Work order
The lines to print are the one containing "core 0 I-158: parked" and every line after it through the end of the entries below. Print them exactly and nothing else.
──────────────────────────────
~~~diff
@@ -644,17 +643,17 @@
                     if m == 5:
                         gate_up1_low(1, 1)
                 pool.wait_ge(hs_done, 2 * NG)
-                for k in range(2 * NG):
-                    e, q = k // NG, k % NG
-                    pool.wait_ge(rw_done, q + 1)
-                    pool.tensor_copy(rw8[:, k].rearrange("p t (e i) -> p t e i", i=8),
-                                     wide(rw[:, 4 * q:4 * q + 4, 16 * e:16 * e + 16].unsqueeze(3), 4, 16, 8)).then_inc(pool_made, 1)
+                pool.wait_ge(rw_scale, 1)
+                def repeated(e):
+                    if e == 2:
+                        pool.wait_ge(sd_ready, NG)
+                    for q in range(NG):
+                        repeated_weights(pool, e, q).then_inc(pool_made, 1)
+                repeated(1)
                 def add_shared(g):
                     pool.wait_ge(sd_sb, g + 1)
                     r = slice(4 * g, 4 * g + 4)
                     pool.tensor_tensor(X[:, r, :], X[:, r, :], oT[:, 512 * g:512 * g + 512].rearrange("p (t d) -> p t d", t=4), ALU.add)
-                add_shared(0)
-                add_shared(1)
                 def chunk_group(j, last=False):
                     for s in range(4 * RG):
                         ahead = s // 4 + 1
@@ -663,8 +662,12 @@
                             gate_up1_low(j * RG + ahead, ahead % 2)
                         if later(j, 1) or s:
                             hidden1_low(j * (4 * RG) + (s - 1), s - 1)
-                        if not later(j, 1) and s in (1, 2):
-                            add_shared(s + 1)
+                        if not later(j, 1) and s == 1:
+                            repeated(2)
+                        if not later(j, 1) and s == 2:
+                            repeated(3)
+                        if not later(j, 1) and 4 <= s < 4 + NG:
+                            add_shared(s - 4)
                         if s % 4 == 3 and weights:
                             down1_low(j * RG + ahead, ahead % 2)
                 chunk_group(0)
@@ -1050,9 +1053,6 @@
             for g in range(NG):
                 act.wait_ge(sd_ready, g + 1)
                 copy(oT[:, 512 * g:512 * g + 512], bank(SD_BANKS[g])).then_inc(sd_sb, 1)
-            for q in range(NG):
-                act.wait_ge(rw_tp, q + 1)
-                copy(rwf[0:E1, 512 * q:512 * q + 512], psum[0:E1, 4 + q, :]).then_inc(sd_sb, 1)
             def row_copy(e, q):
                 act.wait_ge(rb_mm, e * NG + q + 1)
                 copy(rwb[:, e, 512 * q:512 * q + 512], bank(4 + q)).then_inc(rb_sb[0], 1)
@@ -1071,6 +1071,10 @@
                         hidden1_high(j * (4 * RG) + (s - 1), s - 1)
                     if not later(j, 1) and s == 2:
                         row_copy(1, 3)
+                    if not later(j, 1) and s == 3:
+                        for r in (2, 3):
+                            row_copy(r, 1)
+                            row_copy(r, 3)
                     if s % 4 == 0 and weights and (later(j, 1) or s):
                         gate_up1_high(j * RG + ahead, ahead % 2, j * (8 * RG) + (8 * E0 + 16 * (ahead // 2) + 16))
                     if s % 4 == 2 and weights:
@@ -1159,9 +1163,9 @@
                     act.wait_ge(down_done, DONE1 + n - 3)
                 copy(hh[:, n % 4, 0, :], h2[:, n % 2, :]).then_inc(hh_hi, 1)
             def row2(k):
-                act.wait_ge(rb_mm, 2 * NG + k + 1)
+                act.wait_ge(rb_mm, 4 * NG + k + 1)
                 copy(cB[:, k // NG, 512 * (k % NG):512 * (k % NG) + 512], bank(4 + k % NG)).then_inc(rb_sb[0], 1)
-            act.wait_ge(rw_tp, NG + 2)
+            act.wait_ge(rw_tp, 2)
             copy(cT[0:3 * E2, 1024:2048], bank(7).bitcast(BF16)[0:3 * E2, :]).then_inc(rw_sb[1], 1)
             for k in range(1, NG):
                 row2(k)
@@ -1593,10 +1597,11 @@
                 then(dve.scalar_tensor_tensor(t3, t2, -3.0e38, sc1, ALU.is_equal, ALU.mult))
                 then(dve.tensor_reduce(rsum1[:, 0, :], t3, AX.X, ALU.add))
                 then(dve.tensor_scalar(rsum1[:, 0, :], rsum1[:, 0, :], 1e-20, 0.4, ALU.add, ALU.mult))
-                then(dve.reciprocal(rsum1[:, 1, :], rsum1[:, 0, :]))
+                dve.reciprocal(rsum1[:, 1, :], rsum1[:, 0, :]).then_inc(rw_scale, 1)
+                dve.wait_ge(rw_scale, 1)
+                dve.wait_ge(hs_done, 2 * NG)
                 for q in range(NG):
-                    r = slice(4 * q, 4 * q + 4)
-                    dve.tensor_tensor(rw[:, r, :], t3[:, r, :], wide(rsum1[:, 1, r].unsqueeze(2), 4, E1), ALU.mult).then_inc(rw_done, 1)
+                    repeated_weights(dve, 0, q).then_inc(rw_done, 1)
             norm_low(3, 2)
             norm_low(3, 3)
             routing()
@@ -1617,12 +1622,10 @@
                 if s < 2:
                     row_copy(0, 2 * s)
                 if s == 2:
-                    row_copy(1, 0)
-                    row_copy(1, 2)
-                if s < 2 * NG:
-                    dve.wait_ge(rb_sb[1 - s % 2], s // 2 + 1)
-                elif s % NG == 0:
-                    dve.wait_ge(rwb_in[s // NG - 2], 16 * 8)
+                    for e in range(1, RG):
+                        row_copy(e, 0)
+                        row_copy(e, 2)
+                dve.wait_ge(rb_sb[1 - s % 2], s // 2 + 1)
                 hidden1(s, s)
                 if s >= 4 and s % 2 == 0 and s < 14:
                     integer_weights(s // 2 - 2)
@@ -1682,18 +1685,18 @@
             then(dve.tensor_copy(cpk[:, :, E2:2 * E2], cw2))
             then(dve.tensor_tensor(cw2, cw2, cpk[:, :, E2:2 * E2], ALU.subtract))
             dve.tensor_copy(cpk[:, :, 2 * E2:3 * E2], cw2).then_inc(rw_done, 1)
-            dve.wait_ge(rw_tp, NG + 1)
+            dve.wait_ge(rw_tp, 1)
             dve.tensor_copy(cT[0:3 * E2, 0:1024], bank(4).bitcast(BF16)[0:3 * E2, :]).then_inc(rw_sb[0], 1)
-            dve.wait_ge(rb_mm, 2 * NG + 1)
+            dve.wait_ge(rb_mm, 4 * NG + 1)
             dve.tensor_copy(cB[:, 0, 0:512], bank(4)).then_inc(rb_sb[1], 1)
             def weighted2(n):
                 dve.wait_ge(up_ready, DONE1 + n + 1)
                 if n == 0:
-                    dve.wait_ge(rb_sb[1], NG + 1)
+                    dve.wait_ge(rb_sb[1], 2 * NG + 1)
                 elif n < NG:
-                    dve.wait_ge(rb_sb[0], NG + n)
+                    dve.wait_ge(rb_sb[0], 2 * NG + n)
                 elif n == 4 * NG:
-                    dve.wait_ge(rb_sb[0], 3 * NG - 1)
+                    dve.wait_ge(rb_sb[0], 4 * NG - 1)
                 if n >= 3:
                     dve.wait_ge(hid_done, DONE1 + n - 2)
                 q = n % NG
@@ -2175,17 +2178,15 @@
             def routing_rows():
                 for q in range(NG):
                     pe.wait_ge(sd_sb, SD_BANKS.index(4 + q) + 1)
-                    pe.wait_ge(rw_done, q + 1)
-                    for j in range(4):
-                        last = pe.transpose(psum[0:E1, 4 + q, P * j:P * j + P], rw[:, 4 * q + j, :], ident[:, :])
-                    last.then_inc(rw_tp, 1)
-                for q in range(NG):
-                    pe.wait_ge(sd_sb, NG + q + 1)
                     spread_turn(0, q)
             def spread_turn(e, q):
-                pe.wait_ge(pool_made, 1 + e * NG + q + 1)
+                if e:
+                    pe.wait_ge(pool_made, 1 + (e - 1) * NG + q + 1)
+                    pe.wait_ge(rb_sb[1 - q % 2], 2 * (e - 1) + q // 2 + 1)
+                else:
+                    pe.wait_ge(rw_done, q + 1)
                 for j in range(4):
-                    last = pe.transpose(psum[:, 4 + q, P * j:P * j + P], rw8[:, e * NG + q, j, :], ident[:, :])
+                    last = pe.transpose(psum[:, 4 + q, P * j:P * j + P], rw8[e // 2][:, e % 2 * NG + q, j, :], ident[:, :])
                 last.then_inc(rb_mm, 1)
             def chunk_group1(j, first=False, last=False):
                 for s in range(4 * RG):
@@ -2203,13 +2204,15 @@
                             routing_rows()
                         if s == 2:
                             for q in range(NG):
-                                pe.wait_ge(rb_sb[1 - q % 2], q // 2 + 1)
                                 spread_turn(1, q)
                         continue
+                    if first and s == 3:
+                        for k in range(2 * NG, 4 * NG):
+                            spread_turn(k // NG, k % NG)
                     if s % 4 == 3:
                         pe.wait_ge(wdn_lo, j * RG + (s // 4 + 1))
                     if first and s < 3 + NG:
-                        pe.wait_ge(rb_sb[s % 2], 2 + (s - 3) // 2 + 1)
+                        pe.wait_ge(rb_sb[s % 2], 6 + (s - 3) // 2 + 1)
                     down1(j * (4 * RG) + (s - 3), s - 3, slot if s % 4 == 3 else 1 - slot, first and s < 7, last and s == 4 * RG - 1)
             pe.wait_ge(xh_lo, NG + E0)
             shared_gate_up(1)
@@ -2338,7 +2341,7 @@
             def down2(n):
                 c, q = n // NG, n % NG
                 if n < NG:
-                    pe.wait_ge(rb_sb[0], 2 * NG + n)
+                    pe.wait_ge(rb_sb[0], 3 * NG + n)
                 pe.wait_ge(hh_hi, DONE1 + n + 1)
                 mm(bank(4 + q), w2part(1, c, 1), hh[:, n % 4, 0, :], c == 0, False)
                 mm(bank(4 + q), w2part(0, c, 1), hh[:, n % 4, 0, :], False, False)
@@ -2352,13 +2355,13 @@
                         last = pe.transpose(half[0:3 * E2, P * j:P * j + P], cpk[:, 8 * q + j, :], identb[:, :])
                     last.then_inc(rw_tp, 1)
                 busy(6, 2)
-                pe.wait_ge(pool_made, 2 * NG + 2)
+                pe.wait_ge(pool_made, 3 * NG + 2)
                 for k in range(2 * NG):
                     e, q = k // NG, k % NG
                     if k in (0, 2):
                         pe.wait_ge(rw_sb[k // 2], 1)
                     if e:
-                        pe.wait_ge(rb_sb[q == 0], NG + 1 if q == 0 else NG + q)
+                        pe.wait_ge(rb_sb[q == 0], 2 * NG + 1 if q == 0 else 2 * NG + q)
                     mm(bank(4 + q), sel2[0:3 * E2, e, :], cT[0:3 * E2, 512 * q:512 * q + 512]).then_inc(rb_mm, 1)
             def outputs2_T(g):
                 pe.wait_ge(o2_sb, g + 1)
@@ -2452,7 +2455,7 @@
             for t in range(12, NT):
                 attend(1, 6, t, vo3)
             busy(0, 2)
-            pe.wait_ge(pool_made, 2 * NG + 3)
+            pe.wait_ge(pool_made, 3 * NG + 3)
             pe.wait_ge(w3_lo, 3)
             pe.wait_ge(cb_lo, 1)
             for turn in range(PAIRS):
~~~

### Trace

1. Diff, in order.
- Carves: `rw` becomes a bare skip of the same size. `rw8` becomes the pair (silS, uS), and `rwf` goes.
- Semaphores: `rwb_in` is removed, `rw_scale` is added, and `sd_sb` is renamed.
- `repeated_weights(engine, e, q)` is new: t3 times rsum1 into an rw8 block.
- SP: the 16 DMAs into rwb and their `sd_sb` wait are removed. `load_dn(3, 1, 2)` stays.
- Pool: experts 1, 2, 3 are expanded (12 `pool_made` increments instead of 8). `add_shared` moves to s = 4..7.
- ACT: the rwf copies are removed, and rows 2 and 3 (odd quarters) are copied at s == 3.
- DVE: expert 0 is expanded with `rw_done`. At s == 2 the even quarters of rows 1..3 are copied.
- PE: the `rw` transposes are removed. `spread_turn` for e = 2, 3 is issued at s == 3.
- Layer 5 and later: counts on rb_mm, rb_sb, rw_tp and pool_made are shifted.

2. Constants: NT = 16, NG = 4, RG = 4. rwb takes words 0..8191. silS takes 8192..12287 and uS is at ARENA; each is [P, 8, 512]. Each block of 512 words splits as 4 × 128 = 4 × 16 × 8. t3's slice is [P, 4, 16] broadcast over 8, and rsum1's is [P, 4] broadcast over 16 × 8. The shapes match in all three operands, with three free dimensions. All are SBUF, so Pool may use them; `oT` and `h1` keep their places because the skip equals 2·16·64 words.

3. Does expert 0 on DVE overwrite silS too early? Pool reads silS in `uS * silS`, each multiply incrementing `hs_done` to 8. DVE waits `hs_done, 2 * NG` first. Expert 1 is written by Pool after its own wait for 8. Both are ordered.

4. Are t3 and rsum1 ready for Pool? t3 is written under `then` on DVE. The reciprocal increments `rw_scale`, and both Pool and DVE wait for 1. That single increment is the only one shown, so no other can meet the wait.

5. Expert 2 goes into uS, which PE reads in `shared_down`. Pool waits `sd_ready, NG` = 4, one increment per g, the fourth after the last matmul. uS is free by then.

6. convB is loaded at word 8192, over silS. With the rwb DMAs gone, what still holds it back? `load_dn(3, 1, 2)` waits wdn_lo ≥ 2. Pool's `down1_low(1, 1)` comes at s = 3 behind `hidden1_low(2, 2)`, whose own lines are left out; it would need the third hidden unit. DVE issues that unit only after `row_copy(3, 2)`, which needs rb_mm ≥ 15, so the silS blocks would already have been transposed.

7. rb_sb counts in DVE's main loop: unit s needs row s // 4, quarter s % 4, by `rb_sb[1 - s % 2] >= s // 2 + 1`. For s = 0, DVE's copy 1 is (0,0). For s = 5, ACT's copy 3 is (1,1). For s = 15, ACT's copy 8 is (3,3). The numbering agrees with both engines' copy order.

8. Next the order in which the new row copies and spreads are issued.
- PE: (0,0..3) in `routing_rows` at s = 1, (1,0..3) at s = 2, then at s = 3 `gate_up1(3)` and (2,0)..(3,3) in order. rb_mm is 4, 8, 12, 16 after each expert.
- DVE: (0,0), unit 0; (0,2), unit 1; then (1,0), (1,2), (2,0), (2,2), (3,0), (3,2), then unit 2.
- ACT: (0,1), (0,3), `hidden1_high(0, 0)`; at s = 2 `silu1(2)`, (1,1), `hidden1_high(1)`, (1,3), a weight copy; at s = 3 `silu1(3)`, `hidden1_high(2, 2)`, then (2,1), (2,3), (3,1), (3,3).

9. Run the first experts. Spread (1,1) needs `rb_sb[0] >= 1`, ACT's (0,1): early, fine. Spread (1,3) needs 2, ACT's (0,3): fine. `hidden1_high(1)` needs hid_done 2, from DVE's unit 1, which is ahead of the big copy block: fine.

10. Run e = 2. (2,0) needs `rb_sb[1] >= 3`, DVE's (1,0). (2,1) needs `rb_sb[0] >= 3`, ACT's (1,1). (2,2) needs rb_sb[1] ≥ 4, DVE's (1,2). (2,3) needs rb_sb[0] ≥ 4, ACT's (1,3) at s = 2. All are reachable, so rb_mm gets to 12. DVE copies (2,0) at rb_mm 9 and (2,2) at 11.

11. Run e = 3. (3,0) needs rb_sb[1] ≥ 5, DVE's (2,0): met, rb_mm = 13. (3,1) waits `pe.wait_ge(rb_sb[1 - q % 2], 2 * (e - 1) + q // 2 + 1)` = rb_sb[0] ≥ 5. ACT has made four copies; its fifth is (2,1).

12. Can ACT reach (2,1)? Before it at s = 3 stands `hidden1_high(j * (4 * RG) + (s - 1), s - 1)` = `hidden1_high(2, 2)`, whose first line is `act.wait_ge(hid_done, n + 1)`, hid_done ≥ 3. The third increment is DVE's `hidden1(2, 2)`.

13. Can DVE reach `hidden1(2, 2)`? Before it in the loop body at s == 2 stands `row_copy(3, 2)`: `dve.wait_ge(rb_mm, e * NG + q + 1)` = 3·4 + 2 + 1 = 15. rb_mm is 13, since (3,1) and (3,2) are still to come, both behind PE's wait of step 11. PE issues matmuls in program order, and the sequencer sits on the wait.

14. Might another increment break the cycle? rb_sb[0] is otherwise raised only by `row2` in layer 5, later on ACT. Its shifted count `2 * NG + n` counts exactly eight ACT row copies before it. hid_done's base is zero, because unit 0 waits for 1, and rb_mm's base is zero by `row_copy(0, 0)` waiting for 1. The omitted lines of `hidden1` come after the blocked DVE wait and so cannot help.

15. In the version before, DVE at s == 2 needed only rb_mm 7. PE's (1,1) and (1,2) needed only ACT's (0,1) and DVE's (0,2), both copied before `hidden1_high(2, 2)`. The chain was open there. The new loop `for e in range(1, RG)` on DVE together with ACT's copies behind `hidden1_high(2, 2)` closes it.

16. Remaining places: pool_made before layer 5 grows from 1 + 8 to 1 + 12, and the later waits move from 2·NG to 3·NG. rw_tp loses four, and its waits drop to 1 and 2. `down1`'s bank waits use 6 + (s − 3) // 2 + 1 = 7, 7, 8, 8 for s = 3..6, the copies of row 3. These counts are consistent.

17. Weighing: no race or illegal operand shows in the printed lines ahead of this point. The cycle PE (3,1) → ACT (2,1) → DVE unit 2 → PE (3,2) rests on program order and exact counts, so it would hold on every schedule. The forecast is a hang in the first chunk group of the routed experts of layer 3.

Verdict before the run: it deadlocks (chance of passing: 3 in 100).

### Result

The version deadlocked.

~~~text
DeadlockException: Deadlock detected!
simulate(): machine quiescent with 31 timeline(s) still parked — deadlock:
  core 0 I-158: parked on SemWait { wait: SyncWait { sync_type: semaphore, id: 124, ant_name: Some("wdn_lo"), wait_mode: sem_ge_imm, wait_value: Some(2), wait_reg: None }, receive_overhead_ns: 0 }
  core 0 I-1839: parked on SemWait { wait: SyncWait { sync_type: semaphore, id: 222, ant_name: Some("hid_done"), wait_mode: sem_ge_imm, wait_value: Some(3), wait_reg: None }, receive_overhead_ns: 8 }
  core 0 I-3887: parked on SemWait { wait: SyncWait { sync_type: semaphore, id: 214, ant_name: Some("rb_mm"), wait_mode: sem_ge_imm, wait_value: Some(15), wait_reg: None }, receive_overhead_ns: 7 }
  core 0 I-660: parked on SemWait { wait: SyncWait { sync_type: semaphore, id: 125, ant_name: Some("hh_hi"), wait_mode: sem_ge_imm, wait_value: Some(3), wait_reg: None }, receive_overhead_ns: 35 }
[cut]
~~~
──────────────────────────────
Finished exercise
  core 0 I-158: parked on SemWait { wait: SyncWait { sync_type: semaphore, id: 124, ant_name: Some("wdn_lo"), wait_mode: sem_ge_imm, wait_value: Some(2), wait_reg: None }, receive_overhead_ns: 0 }
  core 0 I-1839: parked on SemWait { wait: SyncWait { sync_type: semaphore, id: 222, ant_name: Some("hid_done"), wait_mode: sem_ge_imm, wait_value: Some(3), wait_reg: None }, receive_overhead_ns: 8 }
  core 0 I-3887: parked on SemWait { wait: SyncWait { sync_type: semaphore, id: 214, ant_name: Some("rb_mm"), wait_mode: sem_ge_imm, wait_value: Some(15), wait_reg: None }, receive_overhead_ns: 7 }
  core 0 I-660: parked on SemWait { wait: SyncWait { sync_type: semaphore, id: 125, ant_name: Some("hh_hi"), wait_mode: sem_ge_imm, wait_value: Some(3), wait_reg: None }, receive_overhead_ns: 35 }
[cut]
~~~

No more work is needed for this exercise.